Saturday, September 26, 2009


The short version:
Mute Math—Armistice: 7/10
Imogen Heap—Ellipse: 6/10
Bear McCreary—Battlestar Galactica season 4: 6/10
Lily Allen—Alright, Still: 6/10

The first in this line of disappointments is the sophomore album from Mute Math: Armistice, an interesting alternative rock band with a really fantastic drummer.  And while the percussion work here really shines, the album just isn't as interesting as the first one.  There aren't standout singles, memorable tracks, or catchy melodies, and even the energy that their previous album had.  This album's darker and more depressing, and while the CD isn't bad, it's not as good as the first one.  They don't pull off "brooding" as well as "energetic."  Some of the best stuff on here is when they're trying to match the energy of their first album: Backfire (which is admittedly pretty great), and The Nerve (a fun, fast song).  Pins and Needles is the best of the slower, more moody songs.

The biggest letdown of the batch is Ellipse from Imogen Heap.  Her last album, Speak for Yourself, was several years ago, and the most recent album that I'd consider a 10/10 masterpiece.  Ellipse doesn't even begin to do it justice.  Half of the tracks on this album I've already forgotten having heard, and the others aren't faring much better.  I heard the first single First Train Home before the rest of the album, and while it's a pretty enough song, I really hoped it wouldn't be the best on the disc... but it is.  It matches pretty well with her previous work.  Bad Body Double and Swoon are pretty good too, but despite being some of the better tracks, the instrumentation on those two still isn't up to par with other stuff Imogen has done.  Overall, the best from this disc are barely equal to the worst from Speak for Yourself, and that's just really depressing.

The soundtrack from the fourth season of Battlestar Galactica by Bear McCreary is also not as interesting as the previous three.  It worked well in the TV series, but as an album this one isn't quite as good as the previous ones.  From this album I rather like Farewell Apollo, and Assault on the Colony (a fifteen-minute percussion-fueled battle song).  The most memorable is probably Kara Remembers, but it's sort of cheating as it's just a rehash of the tune that was basically the theme to the end of the third season.  All that said, it's still pleasant to listen to, and it's a two-disc set with the second disc containing solely music from the last episode.
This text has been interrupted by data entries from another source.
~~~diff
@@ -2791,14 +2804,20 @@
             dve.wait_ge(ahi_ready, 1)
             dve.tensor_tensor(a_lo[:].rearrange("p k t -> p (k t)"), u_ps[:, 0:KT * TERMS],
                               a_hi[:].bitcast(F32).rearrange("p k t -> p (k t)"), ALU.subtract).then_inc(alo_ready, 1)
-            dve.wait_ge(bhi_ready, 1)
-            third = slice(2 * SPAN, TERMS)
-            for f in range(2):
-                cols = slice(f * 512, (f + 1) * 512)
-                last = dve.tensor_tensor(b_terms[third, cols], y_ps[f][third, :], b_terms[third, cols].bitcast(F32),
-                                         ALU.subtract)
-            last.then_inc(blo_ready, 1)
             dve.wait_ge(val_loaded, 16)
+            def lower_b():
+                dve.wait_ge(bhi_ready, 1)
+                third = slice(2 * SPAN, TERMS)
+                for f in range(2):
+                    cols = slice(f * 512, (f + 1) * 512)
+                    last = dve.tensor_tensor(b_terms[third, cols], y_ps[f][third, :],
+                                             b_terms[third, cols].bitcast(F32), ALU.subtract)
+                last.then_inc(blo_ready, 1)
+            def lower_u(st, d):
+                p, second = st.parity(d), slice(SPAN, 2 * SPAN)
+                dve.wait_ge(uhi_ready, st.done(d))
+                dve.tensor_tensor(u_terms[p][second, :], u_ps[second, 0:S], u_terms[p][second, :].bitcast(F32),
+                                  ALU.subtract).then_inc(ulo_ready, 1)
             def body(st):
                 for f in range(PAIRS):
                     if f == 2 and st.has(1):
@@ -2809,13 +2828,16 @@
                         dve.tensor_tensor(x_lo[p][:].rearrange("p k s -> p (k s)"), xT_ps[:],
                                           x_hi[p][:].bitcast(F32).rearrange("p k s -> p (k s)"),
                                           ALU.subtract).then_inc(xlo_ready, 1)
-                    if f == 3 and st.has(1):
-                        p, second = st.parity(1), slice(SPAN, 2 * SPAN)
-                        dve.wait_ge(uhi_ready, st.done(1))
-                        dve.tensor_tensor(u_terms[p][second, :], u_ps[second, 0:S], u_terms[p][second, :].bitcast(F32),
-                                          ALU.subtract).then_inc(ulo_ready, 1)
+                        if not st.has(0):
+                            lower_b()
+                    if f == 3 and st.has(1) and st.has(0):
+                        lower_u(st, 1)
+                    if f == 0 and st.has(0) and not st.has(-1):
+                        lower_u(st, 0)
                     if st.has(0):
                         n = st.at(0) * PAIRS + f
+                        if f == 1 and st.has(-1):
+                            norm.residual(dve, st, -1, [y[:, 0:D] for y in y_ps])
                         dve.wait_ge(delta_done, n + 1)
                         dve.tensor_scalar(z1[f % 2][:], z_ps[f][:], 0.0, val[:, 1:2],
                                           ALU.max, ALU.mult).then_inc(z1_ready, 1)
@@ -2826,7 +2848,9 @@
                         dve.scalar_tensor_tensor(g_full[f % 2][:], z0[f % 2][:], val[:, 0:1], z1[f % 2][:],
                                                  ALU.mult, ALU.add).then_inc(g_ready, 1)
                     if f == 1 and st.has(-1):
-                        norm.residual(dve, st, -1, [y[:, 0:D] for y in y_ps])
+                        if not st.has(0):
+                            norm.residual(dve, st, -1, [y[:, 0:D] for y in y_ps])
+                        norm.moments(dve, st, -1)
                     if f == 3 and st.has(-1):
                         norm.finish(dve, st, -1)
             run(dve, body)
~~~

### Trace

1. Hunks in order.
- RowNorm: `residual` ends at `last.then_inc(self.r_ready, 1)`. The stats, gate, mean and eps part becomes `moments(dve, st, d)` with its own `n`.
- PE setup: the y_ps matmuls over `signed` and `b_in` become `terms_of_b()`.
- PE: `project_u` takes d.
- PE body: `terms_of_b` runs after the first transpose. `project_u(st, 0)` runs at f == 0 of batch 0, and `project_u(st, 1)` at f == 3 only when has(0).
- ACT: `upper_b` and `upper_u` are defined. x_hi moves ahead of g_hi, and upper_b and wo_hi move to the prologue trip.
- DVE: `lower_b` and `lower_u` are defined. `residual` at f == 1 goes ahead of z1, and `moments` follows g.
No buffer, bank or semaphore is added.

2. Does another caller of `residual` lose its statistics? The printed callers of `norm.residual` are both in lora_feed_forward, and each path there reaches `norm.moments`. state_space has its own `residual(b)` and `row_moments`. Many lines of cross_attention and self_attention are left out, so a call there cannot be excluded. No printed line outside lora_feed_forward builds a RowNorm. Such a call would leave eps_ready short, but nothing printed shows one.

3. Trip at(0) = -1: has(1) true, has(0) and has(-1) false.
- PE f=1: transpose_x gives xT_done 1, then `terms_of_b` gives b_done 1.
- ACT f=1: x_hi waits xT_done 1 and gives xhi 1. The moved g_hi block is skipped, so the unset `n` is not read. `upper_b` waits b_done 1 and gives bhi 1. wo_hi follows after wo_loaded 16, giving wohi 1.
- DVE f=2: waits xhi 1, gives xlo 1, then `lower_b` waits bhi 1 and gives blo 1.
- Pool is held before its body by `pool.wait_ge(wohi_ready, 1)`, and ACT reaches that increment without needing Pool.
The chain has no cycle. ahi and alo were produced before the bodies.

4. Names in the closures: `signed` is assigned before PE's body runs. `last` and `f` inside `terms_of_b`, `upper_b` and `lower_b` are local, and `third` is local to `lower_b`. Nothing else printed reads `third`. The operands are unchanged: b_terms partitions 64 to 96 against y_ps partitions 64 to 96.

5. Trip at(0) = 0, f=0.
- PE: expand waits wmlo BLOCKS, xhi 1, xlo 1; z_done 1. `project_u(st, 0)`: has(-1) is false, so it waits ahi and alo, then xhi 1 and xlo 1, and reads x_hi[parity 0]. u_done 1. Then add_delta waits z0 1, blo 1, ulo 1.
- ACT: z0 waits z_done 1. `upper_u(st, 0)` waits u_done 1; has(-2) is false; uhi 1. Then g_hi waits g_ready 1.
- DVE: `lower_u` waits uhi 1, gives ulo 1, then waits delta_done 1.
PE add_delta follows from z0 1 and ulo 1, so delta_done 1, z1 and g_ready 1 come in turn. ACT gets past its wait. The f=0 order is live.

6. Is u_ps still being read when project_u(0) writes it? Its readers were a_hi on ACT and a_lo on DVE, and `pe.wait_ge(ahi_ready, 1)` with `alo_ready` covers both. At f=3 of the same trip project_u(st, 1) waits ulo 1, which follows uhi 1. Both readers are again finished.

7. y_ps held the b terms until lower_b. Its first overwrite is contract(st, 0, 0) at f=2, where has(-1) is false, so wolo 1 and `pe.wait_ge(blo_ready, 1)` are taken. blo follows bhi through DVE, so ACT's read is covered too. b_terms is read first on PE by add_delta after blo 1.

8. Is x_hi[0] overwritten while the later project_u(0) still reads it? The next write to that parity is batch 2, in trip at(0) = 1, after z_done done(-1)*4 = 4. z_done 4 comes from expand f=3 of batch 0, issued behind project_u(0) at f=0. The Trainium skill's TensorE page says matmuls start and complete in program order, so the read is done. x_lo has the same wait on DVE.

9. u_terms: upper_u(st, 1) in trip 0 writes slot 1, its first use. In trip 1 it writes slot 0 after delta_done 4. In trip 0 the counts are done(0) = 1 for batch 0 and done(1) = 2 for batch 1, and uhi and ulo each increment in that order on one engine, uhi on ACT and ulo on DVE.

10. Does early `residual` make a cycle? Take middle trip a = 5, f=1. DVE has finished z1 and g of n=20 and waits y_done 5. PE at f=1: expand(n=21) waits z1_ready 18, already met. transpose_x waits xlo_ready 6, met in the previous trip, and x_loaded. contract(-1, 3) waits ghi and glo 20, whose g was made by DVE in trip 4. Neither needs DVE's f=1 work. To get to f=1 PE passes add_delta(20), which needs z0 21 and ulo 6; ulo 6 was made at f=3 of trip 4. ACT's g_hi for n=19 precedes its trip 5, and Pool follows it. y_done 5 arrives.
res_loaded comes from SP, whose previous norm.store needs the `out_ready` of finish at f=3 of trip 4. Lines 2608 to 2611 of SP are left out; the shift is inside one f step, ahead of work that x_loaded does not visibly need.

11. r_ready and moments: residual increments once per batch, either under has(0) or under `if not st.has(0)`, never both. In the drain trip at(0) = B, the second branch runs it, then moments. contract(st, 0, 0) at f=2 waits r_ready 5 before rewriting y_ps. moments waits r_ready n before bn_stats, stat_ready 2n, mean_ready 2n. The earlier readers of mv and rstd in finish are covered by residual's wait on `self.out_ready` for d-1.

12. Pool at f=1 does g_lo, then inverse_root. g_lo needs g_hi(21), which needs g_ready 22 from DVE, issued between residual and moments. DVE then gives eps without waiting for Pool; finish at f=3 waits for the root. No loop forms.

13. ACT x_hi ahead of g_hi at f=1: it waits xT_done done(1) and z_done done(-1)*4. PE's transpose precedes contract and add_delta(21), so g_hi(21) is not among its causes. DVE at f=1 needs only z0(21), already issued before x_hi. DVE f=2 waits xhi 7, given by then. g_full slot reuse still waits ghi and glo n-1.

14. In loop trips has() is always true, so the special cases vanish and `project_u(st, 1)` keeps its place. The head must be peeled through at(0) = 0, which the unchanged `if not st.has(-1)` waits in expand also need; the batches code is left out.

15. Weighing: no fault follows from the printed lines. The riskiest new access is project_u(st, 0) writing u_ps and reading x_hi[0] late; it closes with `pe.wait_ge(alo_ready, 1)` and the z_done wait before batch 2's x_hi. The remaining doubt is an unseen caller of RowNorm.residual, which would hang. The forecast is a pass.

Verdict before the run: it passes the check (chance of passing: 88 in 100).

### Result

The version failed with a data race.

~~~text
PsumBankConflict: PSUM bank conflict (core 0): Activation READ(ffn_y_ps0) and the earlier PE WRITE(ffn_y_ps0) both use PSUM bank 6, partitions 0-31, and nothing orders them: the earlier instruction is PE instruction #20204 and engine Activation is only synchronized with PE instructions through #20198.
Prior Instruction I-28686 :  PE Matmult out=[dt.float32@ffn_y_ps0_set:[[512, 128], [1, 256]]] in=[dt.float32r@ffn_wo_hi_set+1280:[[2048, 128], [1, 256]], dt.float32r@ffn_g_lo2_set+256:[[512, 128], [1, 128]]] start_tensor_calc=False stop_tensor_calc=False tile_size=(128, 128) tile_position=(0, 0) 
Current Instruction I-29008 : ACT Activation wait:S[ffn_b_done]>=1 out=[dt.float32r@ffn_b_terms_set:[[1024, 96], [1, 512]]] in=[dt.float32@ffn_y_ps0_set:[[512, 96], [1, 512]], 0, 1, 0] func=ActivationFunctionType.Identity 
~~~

Finally, after liking her newest album so much I picked up Lily Allen's previous one, Alright, Still.  I'm not sure I'd have been inclined to buy both had I started with this one. It's got a few good songs, but it's nothing to write home about.  The opening track Smile is pretty catchy, and Nan You're a Window Shopper is amusing even though a few of the British references are lost on me.  Shame for You is decent too.  Basically, the album is a far less-refined version of the sound from her second album.

I've still got a pretty sizeable queue of music to get through.  I'm currently listening to the new Muse album The Resistance, and it's... intriguing.